The chairman and CEO of voice recognition pioneer Nuance Communications confirmed for the first time this past week that his company's technology powers Apple's Siri voice-enabled virtual
assistant. He also forecast the coming of cross-platform voice agents.
Paul Ricci, interviewed at The Wall Street Journal's D11 technology conference in the Los Angeles area, acknowledged this poorly kept secret, and noted that his company's technology is used in Siri both on the client side as well on the back end.
Ricci added that Nuance's technology is not being used in Google's voice recognition software, although it is being used on some other Android devices, such as Samsung's S Voice and HTC's virtual assistant. Ricci pointed out that the natural language processing for Siri originally began with the technology that Apple acquired when it bought the company by that name in 2010.
He predicted that voice agents will become even better at "command and control" of a device, learning from users' habits and preferences and becoming better at recognizing context and situations. He also envisioned that virtual assistants will become available across platforms, so that, for instance, you can continue a "conversation" with a specific voice agent as you move from your TV to your phone to your tablet.
In fact, Ricci said, he could envision microphones as standard components in a home, so that your voice agent can react to your voice-delivered commands for your appliances.
Nuance has seen the future for some time now. Ricci noted that the company had been showing examples of Star Trek's voice-recognizing, omniscient computer during its early presentations, when its only products were Dragon Naturally Speaking speech-to-text and various call center applications.
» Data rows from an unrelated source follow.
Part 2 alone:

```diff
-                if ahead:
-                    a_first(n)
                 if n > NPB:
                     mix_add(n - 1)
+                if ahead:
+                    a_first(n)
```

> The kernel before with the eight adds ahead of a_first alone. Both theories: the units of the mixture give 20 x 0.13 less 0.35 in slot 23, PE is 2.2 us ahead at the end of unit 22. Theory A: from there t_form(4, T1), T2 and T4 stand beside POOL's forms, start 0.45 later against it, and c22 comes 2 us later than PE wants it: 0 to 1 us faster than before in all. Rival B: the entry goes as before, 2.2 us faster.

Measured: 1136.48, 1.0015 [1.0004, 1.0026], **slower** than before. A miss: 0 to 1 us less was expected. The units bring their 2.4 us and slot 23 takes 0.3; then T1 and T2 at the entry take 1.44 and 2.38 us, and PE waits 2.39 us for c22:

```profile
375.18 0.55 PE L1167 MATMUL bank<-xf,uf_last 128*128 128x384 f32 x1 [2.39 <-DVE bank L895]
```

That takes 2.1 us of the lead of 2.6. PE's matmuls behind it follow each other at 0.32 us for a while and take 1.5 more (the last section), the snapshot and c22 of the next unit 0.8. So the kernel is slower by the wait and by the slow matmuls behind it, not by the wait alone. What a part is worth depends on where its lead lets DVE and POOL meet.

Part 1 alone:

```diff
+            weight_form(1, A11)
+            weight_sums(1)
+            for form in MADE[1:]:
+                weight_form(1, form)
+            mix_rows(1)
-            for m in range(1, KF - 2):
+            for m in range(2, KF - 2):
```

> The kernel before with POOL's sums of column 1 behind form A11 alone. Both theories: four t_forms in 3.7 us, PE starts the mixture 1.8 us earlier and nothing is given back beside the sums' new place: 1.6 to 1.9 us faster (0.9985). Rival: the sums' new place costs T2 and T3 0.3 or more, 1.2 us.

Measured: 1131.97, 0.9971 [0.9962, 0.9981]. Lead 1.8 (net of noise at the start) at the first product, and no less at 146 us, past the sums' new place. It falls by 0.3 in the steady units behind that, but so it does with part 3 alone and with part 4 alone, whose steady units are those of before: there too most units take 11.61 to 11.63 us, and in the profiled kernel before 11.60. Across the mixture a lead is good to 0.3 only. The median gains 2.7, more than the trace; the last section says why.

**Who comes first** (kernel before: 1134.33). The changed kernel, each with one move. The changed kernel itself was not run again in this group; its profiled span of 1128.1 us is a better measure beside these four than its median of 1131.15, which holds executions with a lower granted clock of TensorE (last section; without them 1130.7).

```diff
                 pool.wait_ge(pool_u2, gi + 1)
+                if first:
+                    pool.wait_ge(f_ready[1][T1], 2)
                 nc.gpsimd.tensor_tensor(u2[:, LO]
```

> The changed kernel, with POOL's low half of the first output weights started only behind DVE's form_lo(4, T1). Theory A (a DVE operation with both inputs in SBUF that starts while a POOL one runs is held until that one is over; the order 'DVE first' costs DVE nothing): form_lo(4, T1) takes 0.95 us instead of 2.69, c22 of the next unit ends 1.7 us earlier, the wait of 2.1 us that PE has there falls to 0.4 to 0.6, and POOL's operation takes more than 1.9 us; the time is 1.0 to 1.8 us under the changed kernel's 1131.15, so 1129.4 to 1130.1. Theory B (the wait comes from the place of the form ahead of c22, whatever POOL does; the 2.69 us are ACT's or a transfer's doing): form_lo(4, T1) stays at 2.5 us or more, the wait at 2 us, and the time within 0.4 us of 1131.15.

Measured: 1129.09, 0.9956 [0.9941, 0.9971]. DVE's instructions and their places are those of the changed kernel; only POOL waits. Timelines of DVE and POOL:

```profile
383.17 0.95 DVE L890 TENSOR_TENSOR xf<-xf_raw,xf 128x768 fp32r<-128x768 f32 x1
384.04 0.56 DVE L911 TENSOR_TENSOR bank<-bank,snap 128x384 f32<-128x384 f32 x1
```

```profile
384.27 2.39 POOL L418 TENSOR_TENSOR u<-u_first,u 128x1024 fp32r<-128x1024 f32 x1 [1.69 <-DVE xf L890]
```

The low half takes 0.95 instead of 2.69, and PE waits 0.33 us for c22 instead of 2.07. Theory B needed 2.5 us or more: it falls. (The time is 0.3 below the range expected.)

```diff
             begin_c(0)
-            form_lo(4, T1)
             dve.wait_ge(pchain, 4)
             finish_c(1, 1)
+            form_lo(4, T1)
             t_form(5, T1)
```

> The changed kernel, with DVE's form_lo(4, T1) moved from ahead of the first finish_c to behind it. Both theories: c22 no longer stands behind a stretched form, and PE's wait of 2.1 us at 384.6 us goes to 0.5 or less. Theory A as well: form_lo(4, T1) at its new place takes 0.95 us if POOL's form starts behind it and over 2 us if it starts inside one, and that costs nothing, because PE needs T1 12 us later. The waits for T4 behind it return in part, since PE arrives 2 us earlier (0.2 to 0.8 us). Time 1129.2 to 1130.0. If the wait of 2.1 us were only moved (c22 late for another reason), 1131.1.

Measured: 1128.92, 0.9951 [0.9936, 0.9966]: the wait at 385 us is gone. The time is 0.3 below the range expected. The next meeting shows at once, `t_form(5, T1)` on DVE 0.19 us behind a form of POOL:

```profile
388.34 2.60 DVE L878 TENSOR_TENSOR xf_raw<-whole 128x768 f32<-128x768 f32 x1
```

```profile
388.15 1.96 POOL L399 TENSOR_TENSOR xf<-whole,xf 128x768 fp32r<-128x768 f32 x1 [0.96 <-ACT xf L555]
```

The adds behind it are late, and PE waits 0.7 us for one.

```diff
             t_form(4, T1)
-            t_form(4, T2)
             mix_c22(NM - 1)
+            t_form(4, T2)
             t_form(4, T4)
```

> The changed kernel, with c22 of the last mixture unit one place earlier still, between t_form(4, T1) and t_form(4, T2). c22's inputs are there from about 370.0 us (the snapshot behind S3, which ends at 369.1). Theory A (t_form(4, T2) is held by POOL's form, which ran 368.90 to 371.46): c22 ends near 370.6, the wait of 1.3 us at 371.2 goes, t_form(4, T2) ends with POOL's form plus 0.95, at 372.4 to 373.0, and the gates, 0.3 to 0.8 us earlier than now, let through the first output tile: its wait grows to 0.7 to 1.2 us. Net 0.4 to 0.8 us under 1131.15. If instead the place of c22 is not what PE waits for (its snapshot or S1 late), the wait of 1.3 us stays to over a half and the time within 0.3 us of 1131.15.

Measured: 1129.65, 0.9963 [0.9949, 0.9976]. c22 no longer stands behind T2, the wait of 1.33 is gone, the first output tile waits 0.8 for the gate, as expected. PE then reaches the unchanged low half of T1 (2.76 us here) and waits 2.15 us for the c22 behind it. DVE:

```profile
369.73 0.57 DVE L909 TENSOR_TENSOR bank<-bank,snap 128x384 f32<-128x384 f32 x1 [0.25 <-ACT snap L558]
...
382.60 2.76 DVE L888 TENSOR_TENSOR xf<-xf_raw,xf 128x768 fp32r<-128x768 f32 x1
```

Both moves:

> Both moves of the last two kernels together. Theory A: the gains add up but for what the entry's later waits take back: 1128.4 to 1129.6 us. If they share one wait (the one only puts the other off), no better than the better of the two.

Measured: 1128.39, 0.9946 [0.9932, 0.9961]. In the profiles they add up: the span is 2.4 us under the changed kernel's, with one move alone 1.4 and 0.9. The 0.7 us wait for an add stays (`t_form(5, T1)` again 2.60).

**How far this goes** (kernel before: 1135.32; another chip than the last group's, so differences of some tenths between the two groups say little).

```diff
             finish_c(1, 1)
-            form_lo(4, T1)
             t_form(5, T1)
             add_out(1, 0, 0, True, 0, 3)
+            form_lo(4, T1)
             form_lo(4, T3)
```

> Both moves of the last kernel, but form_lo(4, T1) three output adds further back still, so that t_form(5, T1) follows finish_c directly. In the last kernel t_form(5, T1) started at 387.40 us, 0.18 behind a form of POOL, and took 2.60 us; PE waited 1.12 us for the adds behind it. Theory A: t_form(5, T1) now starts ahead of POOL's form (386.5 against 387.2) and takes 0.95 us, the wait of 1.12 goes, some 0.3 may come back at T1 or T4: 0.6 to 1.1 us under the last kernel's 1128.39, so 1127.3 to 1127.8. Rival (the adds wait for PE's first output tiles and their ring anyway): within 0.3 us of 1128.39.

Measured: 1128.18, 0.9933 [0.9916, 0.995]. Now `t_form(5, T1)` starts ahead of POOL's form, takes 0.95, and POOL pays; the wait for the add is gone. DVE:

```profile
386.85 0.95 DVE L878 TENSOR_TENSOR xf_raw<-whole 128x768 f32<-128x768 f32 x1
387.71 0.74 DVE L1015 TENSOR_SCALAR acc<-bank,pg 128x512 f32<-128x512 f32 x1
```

In addition to embedding technology for Siri and other advanced smartphone voice agents, Nuance's products now include the Swype predictive keyboard.
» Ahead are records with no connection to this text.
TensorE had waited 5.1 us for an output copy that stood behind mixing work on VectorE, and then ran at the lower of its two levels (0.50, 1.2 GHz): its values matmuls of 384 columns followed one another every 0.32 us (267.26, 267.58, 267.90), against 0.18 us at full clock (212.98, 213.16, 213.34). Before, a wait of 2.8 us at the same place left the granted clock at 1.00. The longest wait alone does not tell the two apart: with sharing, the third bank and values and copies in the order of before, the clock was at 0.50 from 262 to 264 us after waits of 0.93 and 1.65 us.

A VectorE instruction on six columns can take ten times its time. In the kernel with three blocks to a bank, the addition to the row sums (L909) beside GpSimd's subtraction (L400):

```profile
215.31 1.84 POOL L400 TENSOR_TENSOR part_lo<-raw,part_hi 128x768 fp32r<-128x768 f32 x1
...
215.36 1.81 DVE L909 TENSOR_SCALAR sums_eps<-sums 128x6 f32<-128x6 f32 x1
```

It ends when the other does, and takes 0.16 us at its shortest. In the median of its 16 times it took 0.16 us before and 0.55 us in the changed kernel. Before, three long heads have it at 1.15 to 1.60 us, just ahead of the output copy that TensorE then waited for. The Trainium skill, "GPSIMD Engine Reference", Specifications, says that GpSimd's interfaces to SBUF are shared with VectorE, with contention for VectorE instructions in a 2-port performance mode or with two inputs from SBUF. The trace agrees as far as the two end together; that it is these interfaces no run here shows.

Aside from working better in noisy environments, Ricci said that the main areas for improvements in today's speech recognition are cognition -- understanding all the nuances, so to speak, that go into common speech in common situations, not to mention the complexities of uncommon contexts.
With voice agents becoming more widely available in smartphones and game consoles such as Microsoft's Xbox, Ricci said he expects to see the technology become common and built-in on other platforms, such as TVs and cars, where it currently exists but is rare and non-standard. In moving "devices" like cars, the client needs to be robust, since the major processing that takes place on the back end cannot always be relied upon, a fact that Ricci noted.
One possible expansion area for Nuance is login via voice. Earlier this month, for instance, it released the results of two surveys it conducted, which found that 85 percent of users are dissatisfied with current authentication methods, and that 90 percent would be eager to use voice biometric solutions for logins. Voice biometrics are intended to provide secure authentication through a user's unique voiceprint.